Stony Brook has proved to be no exception to this phenomenon. Students across the country have sought other means of acquiring textbooks, whether it be through third-party sources or more time-consuming measures, such as scanning available books through the library. Sixty percent of students admitted to even delaying the purchase of a textbook, knowing it could harm their grades.
Issues concerning textbooks at Stony Brook have been featured in The Statesman frequently. While the price of and accessibility to textbooks has been the root of contention, students and staff alike have put pen to paper arguing different outlooks and potential alternatives to the use of textbooks in the classroom.
Rich Bergovoy, a Statesman writer, revealed a former Follett employee’s significant insight into the campus bookstore’s practice of selling secondhand textbooks at market price in a 1978 article titled “Bookstore Rips off Thousands.”
While the article focuses on one aspect of the University’s textbook sales, it represents the many other complaints students have today about textbook sales.
Textbook prices and tuition costs have been ongoing for decades.
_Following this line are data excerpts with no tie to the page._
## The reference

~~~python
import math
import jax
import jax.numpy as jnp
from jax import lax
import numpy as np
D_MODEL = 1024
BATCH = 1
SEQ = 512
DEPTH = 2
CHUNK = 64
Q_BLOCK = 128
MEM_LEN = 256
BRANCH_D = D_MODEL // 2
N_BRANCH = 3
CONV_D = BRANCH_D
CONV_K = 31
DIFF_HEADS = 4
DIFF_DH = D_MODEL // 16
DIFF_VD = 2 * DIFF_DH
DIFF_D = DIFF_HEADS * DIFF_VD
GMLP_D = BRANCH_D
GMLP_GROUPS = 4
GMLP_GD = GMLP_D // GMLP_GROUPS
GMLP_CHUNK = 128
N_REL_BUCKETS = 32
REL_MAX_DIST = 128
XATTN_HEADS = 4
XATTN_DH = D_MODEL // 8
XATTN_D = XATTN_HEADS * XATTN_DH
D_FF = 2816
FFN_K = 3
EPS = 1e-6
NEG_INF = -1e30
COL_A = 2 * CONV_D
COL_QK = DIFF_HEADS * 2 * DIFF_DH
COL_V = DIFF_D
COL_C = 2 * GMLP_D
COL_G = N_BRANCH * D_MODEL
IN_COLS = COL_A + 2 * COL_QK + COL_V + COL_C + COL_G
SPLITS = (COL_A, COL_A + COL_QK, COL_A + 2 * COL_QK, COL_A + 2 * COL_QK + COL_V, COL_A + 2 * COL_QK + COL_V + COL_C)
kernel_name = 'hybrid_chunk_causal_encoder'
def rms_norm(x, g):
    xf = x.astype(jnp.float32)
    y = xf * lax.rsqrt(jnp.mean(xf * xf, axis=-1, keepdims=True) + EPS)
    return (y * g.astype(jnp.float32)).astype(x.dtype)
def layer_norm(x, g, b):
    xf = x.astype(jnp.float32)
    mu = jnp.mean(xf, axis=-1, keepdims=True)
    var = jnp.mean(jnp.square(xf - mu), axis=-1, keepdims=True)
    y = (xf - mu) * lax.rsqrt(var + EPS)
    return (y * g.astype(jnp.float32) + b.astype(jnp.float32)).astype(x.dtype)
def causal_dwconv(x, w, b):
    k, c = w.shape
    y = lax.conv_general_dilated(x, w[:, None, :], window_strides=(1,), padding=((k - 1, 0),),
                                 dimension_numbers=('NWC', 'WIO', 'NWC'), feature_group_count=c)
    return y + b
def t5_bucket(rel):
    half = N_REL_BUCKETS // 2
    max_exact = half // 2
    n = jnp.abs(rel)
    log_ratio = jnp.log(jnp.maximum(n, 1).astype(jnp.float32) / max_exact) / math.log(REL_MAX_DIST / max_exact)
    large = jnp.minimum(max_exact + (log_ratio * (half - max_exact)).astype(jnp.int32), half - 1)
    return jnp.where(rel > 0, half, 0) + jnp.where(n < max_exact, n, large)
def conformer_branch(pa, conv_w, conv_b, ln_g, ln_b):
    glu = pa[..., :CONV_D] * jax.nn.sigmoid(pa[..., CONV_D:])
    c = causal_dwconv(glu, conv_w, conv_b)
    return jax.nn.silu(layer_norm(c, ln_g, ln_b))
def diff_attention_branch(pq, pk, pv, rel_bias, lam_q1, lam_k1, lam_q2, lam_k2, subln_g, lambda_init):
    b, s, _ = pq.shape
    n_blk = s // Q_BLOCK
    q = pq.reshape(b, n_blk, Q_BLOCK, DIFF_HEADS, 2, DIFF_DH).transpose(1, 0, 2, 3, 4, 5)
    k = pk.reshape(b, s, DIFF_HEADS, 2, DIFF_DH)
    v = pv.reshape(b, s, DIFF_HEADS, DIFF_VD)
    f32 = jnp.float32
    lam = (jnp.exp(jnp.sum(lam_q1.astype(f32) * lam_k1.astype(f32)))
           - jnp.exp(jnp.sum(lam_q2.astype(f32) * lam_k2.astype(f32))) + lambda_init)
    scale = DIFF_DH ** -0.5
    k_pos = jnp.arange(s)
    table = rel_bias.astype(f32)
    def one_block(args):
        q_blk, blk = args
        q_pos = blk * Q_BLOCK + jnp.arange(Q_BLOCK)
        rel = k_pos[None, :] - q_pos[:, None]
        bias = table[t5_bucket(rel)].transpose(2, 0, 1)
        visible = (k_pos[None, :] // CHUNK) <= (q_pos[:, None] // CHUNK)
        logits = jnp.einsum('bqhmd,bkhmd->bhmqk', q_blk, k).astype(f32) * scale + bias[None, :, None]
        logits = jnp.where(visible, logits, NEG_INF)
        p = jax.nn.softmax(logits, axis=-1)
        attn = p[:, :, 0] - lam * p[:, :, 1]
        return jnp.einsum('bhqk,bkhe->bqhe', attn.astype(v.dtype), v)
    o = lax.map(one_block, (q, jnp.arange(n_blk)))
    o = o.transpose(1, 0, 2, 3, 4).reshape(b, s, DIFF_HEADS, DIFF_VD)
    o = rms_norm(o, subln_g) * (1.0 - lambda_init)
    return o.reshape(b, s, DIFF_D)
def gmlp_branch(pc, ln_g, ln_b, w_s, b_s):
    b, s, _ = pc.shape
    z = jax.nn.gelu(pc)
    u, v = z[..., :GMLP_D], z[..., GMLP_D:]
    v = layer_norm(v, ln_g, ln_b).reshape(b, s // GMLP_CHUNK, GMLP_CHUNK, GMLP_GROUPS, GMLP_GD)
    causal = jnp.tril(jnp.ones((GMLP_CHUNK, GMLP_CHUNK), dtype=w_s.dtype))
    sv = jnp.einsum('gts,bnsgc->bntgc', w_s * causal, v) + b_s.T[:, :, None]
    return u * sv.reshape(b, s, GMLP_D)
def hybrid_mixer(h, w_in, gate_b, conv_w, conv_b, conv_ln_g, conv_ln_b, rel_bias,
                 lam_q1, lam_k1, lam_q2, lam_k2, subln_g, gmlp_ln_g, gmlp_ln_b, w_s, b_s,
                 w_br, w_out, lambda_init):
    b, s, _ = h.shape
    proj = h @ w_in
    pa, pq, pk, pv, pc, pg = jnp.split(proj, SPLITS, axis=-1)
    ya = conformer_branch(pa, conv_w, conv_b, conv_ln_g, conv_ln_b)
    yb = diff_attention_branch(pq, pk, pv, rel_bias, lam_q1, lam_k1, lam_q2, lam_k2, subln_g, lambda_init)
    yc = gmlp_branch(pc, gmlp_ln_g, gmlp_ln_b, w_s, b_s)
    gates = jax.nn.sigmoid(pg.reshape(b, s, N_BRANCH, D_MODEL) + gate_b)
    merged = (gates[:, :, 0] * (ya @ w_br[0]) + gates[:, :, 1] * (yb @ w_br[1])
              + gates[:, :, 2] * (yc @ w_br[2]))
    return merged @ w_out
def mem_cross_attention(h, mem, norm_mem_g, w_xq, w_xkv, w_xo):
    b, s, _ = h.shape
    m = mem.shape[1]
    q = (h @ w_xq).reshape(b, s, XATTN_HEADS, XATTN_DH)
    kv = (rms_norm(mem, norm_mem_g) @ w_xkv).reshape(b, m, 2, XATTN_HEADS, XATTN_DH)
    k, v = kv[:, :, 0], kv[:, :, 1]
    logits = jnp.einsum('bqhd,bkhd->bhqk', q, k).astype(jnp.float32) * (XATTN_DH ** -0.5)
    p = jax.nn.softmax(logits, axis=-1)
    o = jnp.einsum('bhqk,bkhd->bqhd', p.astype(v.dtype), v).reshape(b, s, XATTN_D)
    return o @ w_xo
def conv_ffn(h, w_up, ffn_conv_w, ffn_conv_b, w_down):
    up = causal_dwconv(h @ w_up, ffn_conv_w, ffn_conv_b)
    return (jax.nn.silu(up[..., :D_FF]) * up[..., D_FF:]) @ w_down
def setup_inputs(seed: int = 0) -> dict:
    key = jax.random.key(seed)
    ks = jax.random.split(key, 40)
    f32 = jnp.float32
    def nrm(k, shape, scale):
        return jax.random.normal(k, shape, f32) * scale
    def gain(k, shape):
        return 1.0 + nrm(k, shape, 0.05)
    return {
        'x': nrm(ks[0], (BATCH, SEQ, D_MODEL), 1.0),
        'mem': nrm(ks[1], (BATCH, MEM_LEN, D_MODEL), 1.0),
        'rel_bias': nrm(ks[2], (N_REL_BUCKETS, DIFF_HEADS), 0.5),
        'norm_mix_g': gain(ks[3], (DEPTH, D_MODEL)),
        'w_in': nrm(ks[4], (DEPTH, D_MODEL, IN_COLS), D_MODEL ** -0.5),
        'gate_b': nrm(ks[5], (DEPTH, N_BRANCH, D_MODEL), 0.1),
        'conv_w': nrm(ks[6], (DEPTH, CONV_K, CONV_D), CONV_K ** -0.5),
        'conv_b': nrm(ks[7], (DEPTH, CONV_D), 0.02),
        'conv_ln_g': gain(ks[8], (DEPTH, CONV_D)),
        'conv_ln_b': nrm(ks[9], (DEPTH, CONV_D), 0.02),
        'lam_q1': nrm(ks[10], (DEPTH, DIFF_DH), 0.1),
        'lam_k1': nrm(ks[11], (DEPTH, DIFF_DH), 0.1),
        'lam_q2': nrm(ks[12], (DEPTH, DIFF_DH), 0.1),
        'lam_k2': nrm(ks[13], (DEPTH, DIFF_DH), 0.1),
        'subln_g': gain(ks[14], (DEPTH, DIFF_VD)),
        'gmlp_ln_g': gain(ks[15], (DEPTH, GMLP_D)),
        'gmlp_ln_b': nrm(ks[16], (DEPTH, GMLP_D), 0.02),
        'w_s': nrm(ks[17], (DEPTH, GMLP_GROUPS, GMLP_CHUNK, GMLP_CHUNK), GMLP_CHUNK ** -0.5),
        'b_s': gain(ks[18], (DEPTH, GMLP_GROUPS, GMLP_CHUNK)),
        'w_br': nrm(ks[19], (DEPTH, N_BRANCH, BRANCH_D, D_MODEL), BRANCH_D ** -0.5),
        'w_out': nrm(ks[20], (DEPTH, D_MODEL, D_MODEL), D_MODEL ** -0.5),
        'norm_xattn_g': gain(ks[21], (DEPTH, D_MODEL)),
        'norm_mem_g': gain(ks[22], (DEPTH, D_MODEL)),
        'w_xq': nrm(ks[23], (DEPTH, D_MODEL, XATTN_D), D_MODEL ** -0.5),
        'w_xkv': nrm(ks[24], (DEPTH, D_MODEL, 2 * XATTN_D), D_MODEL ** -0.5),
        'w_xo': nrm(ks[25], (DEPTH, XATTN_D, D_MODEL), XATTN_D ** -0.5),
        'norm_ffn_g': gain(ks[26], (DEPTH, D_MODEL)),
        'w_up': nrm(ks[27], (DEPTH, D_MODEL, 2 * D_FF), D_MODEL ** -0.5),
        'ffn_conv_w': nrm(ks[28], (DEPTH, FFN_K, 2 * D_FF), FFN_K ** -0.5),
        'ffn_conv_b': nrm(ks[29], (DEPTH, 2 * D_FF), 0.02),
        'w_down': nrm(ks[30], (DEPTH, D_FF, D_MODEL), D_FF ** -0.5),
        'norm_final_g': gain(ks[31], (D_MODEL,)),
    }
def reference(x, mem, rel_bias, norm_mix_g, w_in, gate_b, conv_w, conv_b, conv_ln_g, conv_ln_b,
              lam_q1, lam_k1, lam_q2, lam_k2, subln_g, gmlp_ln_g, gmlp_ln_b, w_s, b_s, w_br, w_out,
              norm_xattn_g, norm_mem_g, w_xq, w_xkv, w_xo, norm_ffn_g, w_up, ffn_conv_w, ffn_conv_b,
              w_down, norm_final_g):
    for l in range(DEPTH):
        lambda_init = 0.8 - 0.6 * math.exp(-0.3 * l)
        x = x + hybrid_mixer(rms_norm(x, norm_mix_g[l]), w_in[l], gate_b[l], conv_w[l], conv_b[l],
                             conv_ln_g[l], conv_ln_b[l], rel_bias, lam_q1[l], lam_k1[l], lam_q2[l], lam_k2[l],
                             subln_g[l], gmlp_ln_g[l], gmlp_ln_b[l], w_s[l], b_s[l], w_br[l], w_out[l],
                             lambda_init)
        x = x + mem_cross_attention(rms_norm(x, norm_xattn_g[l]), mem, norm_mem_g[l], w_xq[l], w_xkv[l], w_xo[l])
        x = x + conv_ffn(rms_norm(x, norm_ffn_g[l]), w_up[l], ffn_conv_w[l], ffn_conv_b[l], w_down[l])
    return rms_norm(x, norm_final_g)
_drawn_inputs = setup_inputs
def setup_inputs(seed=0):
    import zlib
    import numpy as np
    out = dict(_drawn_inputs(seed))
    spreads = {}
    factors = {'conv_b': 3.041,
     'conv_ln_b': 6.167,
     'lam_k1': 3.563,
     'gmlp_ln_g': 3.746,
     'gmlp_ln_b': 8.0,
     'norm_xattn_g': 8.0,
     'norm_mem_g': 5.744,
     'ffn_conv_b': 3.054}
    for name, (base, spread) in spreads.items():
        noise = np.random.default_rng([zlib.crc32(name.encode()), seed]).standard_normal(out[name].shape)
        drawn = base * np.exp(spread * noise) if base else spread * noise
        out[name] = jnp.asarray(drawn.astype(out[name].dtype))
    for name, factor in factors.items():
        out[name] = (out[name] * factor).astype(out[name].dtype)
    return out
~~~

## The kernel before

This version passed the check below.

In 1996, The Statesman released an editorial piece, “Creeping Fees Hide True Cost of Tuition,” on fees outside of tuition, causing students to pay skyrocketing prices for their education.
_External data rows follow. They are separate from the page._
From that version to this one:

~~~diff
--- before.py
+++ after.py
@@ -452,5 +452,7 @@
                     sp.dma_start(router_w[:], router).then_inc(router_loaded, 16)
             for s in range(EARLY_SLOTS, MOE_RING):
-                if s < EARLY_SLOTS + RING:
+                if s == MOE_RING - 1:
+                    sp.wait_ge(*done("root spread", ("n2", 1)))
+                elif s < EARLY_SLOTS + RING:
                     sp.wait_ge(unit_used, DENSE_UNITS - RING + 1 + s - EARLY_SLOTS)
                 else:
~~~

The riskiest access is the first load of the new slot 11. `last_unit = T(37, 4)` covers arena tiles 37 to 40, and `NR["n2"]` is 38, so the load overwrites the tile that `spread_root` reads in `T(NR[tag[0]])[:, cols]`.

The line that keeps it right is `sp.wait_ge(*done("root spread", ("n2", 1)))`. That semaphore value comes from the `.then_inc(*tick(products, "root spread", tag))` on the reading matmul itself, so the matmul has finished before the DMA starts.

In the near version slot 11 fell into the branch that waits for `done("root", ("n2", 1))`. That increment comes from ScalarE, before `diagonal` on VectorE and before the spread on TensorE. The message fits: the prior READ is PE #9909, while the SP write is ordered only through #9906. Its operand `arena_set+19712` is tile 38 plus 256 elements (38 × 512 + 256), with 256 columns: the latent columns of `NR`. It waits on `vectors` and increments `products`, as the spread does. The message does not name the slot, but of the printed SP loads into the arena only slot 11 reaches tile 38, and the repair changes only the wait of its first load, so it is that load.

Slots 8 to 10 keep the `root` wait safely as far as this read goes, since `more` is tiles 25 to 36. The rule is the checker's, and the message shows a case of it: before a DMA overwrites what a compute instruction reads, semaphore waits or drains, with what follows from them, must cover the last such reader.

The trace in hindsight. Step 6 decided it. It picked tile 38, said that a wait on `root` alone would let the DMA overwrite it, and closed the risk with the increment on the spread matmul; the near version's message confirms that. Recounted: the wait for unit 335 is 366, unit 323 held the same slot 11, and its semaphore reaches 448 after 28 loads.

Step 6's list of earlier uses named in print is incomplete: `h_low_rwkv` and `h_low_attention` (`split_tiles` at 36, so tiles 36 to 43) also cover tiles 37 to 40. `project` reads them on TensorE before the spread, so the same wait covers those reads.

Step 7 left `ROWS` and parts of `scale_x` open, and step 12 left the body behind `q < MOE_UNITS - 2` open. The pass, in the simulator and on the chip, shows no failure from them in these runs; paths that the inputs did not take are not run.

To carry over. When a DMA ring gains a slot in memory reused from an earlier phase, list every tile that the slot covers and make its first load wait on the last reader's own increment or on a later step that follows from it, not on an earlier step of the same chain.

The $239.25 of fees for that school year, coupled with spending hundreds on textbooks, made one reading the article in question what their tuition was really paying for.
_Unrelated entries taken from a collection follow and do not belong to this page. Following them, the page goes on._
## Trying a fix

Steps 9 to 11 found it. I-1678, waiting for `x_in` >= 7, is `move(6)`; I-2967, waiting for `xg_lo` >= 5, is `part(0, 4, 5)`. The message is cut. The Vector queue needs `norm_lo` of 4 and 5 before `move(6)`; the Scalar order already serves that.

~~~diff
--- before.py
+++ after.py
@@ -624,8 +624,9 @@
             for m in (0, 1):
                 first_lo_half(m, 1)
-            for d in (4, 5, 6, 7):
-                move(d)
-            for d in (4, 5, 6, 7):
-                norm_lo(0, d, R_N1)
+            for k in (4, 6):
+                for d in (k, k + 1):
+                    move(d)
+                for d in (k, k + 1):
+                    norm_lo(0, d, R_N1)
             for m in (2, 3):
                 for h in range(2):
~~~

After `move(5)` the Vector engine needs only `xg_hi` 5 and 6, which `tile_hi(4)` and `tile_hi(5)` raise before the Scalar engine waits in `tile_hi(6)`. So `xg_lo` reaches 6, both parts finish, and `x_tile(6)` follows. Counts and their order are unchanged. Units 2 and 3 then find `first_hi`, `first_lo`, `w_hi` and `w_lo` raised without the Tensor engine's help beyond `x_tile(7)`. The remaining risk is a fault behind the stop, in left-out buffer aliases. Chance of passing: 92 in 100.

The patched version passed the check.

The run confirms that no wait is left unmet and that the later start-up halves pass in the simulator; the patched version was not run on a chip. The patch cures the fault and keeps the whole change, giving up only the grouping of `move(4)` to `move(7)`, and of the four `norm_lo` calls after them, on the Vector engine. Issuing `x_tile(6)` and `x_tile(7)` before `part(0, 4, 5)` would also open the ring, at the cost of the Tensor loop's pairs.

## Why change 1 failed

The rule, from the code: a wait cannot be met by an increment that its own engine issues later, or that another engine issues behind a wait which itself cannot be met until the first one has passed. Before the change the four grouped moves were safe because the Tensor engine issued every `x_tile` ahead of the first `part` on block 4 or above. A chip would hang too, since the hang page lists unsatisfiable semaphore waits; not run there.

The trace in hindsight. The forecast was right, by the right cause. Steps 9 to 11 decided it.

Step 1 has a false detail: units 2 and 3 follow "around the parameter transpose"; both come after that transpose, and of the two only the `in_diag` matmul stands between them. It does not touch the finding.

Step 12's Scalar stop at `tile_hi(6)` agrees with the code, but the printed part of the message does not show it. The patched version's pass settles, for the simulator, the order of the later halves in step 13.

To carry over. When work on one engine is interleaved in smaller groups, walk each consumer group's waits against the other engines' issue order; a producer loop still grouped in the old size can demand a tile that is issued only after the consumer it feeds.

A 1999 commentary written by Christina M. Mueller develops “A Novel Idea.” New York Public Interest Research Group (NYPIRG) created a new book exchange in collaboration with Polity in order to bring textbooks to students in an easier, more affordable way.
Looking for a textbook, a student would simply have to put in the textbook name, author and the price they would pay.
That isn’t a typo; this program would enable students to choose how much to pay for their books. The program was in its pilot phase when this piece was public, but with soaring textbook prices today, it appears the book exchange fell flat.
This growing concern for textbook prices has not been strictly limited to the student body; professors at various universities have noted the financial burden their books have placed on their students.
In a 2009 piece published in The Statesman, professors such as R. Preston McAfee of California Institute of Technology, and Stony Brook’s own Warren Siegel, opted to publish their books online to ease the financial burden that getting a physical textbook may bring.
Although textbook costs might not be a constant issue at the forefront of students’ minds, it remains an ongoing concern for many students whose first weeks of the semester are marked by costly and stressful purchases.
The sums students will spend on textbooks each have been a consistent topic of discussion amongst the Stony Brook faculty and student population, and it seems it will stay that way for the foreseeable future.